___ EXTRACTED RECORDS ___

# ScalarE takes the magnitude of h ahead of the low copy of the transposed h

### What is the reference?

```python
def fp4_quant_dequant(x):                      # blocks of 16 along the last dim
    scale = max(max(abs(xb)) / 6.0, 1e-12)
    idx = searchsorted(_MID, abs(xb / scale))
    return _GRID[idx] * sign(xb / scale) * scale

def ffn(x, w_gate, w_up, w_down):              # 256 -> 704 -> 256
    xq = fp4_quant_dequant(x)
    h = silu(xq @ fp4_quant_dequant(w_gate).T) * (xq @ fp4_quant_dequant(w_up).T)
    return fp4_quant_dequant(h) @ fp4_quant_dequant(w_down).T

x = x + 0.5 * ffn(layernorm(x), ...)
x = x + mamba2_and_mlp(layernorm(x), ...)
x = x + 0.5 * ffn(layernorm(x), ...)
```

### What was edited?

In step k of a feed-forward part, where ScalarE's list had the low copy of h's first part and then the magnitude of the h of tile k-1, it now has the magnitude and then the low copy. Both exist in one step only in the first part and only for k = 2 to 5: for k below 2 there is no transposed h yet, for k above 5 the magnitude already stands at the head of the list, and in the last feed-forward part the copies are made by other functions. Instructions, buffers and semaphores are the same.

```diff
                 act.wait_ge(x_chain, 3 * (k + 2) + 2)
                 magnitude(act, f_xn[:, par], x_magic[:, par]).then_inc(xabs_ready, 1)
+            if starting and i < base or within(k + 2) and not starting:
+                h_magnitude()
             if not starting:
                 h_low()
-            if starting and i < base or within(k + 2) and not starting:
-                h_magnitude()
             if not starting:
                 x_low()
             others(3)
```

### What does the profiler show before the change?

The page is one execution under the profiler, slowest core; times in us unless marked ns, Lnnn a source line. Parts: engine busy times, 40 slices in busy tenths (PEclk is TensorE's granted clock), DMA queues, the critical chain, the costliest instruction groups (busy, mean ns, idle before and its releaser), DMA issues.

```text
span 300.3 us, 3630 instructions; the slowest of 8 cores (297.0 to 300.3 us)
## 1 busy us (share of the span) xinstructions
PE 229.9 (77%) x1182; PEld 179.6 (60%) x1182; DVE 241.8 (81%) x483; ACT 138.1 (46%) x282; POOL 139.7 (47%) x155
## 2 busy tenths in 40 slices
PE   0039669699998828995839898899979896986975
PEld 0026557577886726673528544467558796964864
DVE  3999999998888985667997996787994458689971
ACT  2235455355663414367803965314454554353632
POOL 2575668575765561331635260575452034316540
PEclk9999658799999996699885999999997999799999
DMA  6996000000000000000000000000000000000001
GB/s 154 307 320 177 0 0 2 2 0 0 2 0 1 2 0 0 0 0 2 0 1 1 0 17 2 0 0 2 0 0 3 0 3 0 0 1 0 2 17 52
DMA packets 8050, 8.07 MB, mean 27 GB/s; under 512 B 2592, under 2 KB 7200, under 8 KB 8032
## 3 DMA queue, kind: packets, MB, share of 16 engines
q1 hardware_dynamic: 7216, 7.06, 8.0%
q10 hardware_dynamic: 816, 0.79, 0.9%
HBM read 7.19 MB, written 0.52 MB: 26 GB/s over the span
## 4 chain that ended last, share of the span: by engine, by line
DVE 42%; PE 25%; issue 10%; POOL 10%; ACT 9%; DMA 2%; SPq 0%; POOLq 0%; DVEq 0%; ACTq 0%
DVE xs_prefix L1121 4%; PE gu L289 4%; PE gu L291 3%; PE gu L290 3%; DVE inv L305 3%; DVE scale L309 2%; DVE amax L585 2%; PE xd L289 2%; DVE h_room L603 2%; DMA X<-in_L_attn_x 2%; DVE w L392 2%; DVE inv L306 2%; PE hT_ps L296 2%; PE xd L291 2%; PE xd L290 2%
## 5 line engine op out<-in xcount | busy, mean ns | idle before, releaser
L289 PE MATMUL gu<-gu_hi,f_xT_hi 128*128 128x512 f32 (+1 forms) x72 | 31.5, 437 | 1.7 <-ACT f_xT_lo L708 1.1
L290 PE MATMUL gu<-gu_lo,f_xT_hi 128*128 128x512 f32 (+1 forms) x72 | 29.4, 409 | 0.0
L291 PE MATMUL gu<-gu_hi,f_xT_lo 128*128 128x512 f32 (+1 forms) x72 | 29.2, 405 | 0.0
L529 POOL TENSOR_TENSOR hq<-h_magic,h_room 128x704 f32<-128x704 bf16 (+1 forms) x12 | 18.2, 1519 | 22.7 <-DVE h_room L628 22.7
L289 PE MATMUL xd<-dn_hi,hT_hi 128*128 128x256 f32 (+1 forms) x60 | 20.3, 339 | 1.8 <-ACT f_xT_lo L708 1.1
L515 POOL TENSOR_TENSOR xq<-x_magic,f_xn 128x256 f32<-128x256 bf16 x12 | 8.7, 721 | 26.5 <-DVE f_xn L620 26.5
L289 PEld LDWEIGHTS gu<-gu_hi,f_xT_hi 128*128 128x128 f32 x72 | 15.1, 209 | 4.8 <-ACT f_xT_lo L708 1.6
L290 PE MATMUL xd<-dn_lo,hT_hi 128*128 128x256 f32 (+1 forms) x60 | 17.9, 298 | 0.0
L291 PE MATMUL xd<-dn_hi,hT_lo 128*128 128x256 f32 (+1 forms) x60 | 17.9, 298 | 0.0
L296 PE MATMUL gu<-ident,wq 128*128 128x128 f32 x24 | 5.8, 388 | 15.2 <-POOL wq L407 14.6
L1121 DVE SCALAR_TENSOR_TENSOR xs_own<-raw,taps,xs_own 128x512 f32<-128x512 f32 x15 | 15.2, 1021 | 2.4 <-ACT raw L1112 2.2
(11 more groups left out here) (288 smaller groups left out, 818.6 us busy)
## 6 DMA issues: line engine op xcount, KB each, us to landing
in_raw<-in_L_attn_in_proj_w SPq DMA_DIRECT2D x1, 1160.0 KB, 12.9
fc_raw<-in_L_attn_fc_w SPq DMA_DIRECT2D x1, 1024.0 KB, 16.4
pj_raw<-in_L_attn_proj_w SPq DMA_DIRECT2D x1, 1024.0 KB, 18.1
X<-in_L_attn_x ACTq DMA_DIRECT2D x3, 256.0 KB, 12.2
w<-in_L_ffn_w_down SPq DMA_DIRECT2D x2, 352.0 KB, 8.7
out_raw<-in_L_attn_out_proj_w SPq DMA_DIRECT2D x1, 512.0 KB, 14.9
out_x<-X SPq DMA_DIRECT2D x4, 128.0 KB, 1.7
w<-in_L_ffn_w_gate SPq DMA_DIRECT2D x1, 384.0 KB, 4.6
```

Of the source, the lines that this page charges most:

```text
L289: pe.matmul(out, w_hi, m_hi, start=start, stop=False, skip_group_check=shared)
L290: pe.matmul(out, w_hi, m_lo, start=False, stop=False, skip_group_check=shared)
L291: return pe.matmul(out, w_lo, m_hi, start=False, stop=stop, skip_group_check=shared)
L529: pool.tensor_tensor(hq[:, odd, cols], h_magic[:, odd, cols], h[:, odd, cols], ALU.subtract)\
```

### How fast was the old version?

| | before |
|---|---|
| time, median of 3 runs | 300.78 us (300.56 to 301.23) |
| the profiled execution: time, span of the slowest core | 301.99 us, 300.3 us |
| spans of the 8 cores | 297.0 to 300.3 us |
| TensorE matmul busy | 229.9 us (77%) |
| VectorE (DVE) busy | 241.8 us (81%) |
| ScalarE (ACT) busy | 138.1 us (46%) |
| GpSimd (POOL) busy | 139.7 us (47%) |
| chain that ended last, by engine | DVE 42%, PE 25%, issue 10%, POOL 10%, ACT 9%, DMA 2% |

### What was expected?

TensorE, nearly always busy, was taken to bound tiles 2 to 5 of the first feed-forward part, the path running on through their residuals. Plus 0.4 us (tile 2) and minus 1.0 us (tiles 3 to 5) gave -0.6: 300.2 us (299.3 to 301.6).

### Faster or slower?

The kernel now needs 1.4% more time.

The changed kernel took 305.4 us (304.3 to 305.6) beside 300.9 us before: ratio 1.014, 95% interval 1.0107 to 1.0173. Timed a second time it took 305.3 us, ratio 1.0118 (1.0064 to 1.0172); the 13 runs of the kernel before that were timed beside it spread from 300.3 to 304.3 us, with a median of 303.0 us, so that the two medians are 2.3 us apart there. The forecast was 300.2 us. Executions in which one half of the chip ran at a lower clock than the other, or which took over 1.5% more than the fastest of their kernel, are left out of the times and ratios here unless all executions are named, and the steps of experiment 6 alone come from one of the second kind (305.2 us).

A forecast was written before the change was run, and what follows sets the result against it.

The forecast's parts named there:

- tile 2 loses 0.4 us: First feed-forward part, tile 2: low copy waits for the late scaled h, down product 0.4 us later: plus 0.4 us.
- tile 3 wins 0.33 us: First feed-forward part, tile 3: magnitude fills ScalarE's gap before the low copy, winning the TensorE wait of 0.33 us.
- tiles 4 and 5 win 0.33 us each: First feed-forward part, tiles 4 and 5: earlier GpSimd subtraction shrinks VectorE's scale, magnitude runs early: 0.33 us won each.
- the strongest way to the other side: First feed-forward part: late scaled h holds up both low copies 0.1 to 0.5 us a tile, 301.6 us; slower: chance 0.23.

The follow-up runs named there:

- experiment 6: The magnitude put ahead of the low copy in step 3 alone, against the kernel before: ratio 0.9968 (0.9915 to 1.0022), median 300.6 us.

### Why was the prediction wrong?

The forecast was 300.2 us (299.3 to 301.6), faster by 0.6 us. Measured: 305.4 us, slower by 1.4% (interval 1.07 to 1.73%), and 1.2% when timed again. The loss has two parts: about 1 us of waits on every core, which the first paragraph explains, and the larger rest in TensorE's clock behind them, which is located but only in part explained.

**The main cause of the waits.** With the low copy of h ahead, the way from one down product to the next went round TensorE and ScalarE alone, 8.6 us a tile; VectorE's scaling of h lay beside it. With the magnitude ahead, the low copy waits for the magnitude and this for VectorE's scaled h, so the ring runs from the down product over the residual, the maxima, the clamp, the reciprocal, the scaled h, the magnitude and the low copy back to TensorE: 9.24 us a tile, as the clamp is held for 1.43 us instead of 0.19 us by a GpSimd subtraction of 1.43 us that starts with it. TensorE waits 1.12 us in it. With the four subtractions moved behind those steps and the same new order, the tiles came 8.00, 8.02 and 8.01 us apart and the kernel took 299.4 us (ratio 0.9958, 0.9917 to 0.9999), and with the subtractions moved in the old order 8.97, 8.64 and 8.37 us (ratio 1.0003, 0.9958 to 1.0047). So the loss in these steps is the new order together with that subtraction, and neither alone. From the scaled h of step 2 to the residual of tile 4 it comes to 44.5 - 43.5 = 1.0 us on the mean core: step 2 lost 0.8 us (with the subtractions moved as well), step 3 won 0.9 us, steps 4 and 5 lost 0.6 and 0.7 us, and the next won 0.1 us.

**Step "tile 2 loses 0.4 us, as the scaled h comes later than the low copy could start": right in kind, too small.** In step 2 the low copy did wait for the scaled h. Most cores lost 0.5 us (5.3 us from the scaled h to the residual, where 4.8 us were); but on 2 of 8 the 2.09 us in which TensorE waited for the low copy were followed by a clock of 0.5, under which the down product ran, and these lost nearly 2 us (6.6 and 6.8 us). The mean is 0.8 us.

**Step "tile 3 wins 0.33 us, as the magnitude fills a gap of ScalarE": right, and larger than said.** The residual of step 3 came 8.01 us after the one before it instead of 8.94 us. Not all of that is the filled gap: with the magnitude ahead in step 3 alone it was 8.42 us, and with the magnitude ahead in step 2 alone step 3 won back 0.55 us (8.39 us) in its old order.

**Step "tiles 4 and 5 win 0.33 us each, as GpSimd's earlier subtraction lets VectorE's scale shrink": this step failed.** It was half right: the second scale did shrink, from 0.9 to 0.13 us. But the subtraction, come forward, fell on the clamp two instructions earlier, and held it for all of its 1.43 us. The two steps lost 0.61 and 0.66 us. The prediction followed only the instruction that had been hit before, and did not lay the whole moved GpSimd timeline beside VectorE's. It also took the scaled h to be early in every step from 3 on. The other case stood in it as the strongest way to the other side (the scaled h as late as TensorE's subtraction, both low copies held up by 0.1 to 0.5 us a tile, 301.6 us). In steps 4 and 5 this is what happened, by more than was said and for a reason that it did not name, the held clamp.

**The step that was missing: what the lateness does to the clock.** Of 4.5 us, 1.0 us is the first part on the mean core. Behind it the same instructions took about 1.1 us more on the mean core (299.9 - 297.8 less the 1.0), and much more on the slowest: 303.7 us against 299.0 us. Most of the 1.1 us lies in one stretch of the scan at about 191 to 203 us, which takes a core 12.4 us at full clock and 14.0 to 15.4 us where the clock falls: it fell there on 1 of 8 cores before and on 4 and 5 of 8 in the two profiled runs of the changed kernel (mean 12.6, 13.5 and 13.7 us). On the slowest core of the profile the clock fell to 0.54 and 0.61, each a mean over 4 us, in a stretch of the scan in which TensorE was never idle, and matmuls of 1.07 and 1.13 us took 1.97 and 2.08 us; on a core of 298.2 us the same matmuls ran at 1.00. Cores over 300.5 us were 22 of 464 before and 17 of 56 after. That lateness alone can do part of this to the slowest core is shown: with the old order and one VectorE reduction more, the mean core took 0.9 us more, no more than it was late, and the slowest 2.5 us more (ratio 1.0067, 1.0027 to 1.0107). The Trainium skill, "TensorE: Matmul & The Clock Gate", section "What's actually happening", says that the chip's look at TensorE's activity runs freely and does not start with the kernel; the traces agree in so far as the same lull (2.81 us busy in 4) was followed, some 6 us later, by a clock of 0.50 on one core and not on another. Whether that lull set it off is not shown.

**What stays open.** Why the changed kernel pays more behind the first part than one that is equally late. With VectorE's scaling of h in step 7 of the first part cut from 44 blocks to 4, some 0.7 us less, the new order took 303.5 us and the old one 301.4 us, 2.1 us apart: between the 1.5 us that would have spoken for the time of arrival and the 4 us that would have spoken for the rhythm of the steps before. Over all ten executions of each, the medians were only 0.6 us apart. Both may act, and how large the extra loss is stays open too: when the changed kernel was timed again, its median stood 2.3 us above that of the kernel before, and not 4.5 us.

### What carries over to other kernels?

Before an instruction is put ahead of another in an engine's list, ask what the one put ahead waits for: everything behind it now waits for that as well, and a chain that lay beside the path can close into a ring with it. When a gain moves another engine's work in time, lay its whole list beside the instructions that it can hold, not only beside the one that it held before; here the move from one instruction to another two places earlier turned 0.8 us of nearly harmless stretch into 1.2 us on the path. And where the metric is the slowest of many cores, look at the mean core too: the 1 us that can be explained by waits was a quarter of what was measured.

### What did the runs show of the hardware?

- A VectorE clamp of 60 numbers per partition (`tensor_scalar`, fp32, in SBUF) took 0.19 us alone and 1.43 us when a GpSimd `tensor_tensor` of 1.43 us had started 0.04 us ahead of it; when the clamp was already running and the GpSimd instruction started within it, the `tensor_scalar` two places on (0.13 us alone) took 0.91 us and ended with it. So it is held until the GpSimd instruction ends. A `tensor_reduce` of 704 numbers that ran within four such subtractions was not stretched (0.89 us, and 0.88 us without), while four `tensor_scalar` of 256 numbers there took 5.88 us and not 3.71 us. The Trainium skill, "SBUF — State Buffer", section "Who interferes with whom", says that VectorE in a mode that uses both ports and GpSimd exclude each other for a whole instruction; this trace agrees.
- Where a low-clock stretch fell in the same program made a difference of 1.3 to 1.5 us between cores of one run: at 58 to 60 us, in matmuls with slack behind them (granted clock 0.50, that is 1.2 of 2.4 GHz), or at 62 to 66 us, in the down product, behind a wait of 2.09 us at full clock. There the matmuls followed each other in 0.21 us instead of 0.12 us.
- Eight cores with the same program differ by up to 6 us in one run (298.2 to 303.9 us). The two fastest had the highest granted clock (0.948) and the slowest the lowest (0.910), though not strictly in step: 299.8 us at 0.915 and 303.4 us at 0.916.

___

PROBLEM TO WORK ON » What must be returned is only the number of lines in the records that hold the word "base".

EXPECTED ANSWER » 2